Я не ручаюсь за текстуальную точность, может, выразился он не совсем так, но сказал он именно это. И я потом был очень ему благодарен. С этой минуты я — смейтесь, нынешние мудрецы — перестал стыдиться того, что не могу рассказывать следователям о тех, с чьими «неверными» и даже «вредными» взглядами я спорил до ареста. Это ведь тоже феномен: стыдиться, что НЕ предаешь. Правда, феномен это, скорее, двадцатых годов, из тогдашних революционно-антиинтеллигентских писаний — я был тут анахронизмом. Но так было. Николай Сергеевич был тем, кто, вовсе не имея этого в виду, от такого противоестественного стыда меня избавил. Все-таки и под прессом развращающей власти и противоестественной идеологии традиции нормального поведения передавались. Как и культура вообще.
Как сложились судьбы хотя бы москвичей из нашей камеры? Про Ромашова я знаю, что он потом вернулся и работал, как, впрочем, и Василенко. Сименса я однажды встретил во дворе дома Ростовых на Поварской (Союза писателей), когда он бежал куда-то по делу.
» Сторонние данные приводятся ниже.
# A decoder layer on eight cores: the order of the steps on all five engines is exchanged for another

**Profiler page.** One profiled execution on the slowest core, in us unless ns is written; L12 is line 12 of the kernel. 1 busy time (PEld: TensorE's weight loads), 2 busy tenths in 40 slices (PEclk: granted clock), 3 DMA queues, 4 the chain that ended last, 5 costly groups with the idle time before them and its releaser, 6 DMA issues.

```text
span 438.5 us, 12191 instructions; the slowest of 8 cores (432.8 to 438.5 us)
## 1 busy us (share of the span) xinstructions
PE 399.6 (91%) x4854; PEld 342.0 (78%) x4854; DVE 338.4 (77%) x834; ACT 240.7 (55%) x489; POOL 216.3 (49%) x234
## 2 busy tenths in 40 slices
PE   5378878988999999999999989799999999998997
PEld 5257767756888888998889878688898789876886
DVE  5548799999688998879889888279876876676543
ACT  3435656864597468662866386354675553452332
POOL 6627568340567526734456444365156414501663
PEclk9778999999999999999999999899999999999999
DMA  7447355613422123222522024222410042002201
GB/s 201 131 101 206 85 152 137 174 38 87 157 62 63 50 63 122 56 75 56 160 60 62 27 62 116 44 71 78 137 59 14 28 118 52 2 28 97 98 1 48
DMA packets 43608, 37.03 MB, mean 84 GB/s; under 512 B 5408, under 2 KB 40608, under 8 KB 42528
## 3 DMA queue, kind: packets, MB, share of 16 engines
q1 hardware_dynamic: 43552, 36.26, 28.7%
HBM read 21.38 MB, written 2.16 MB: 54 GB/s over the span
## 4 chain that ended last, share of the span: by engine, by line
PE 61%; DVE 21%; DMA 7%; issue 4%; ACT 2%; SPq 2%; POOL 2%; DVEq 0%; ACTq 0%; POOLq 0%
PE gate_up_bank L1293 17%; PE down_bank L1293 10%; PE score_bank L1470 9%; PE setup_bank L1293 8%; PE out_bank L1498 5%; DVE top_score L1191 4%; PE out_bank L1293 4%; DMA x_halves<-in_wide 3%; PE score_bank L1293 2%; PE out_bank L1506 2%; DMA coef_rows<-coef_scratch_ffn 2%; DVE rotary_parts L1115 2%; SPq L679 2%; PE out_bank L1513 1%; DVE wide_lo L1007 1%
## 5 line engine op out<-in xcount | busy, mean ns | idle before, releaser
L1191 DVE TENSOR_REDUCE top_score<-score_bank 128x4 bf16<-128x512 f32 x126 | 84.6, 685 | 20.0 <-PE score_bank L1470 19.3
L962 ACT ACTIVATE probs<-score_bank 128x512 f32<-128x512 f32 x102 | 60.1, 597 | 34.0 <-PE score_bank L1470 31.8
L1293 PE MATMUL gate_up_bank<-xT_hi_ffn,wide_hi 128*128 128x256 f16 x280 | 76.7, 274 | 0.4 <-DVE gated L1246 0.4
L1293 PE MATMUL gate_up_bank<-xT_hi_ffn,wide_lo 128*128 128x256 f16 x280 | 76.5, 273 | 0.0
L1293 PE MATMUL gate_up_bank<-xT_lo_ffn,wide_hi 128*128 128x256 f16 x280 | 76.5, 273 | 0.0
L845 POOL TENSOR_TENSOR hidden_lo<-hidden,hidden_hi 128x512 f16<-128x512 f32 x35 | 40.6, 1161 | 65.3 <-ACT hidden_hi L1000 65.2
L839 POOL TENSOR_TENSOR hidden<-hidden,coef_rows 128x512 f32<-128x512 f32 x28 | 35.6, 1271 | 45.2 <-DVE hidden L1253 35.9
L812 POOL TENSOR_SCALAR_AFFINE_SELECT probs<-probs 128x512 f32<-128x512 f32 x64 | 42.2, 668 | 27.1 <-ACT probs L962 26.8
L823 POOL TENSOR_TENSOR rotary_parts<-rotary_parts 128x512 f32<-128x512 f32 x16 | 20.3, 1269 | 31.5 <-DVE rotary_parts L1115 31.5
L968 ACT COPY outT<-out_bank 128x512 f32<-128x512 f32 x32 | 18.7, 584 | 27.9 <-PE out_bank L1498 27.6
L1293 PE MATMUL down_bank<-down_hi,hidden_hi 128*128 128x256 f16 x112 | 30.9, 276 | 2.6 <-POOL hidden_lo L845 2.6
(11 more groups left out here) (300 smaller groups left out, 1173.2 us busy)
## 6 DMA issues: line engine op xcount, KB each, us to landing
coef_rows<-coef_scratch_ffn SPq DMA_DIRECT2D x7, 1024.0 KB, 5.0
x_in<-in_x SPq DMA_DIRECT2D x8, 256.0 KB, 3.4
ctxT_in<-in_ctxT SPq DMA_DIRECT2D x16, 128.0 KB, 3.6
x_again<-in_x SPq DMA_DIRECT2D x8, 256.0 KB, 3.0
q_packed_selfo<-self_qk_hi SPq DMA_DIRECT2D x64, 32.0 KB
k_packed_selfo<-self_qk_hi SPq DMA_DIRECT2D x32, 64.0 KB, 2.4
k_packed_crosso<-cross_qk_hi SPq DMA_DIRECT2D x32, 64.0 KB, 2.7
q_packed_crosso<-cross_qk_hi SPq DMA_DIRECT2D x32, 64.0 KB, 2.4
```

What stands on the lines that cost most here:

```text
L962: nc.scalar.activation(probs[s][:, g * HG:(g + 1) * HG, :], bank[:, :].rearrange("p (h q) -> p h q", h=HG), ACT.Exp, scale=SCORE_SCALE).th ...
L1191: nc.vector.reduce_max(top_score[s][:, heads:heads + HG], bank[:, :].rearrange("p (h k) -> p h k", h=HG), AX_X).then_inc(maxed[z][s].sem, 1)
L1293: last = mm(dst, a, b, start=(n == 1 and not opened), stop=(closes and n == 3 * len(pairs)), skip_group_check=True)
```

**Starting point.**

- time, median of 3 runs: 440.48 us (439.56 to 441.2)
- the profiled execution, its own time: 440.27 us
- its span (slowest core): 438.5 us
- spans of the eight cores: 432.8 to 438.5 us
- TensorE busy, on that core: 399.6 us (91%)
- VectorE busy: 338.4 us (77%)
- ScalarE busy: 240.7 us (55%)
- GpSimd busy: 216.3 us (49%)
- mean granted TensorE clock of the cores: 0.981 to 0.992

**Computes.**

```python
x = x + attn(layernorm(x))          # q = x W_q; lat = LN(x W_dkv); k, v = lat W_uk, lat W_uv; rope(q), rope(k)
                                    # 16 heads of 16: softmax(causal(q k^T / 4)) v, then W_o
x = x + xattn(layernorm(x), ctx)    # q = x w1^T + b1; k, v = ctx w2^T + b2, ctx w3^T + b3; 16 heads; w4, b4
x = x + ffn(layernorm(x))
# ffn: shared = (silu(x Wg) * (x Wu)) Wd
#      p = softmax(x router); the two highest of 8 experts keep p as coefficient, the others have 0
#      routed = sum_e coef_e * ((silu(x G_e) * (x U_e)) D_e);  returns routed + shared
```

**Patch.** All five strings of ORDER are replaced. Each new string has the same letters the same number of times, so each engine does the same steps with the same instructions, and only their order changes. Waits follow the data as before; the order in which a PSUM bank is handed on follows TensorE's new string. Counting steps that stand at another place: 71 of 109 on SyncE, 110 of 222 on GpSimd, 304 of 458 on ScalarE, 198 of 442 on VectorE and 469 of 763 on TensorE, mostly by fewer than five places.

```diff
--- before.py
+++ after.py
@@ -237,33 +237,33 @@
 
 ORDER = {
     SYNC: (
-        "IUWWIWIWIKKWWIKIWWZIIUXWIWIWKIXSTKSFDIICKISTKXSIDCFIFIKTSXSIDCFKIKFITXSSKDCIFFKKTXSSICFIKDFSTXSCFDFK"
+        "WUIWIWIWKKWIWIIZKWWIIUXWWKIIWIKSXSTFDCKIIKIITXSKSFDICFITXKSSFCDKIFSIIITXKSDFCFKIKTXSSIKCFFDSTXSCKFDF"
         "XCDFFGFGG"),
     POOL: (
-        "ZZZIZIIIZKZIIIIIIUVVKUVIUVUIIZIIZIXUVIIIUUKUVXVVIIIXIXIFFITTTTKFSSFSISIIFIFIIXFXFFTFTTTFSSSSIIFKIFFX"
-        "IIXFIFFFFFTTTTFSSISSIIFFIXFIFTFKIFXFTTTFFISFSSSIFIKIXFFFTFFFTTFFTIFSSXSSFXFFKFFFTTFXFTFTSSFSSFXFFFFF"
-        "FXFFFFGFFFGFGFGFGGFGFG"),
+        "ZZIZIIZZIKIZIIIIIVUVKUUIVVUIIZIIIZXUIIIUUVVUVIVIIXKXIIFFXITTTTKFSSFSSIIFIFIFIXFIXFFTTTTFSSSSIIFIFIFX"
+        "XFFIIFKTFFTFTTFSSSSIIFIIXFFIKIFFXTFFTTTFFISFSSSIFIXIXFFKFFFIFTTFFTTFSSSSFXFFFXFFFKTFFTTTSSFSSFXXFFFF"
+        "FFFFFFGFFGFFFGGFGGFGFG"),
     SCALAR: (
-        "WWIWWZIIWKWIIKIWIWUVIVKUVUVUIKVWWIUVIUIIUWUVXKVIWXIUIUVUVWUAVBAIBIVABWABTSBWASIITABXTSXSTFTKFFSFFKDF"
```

Поприветствовали друг друга как ни в чем не бывало, словно видимся хотя бы два раза в год, и он заспешил дальше. Было это в районе шестидесятых, и больше я его никогда не видел. Об остальных ничего не знаю. Ни о Соколове, ни об еще двух весьма примечательных людях, о которых еще не говорил. Один из них, имя, отчество и фамилию которого я опять-таки забыл начисто, но назову здесь Алексей Алексеевич, обладал редкостной для человека того времени ясностью понимания происходящего. В отличие от всех, сидевших в камере, был этот человек открытым и законченным антисоветчиком, чего не скрывал и от следствия. И был он таким всегда. И до тех пор, несмотря на бдительность органов, был им совершенно безнаказанно.
«Работники органов», как я уже говорил, были специалистами больше по потенциальным противникам, чем по реальным. Правда, в 1934 году ГПУ как-то вышло на него и посадило, но соседи показали, что он возмущался гитлеровскими погромами и делом о поджоге рейхстага, и это в те «идиллические» времена (до убийства Кирова) было сочтено доказательством его лояльности. Его выпустили. С тех пор он буквально не закрывал рта, разоблачая советскую реальность, говорил правду, и все сходило с рук. Да и на этот раз погубила его не правда, которую он говорил, а какое-то мечтательное хвастовство. Ну и, как говорится, — шерше ла фамм (ищи женщину. — фр.). Впрочем, искать особенно и не надо было, она сама нашлась. Однажды, просвещая свою любовницу, он не удержался в границах реальности и выдал желаемое за действительное — «признался» ей, что является резидентом британской разведки «Интеллеженс сервис». Выносить просто антисоветские высказывания эта женщина (да еще в период острого дефицита мужиков), видно, еще соглашалась — мало ли что мужики болтают. Но это признание оказалось чрезмерным, оно превышало все мыслимые представления и нормы — с этим на душе она жить не могла, испугалась и донесла. Его арестовали. Но, насколько я помню по его рассказам, в деле упоминания о шпионаже не было. Видно, после такого серьезного доноса за дело взялась контрразведка. Не каждый же день встречается человек, который сам о себе говорит такое — надо было выявить его шпионские связи.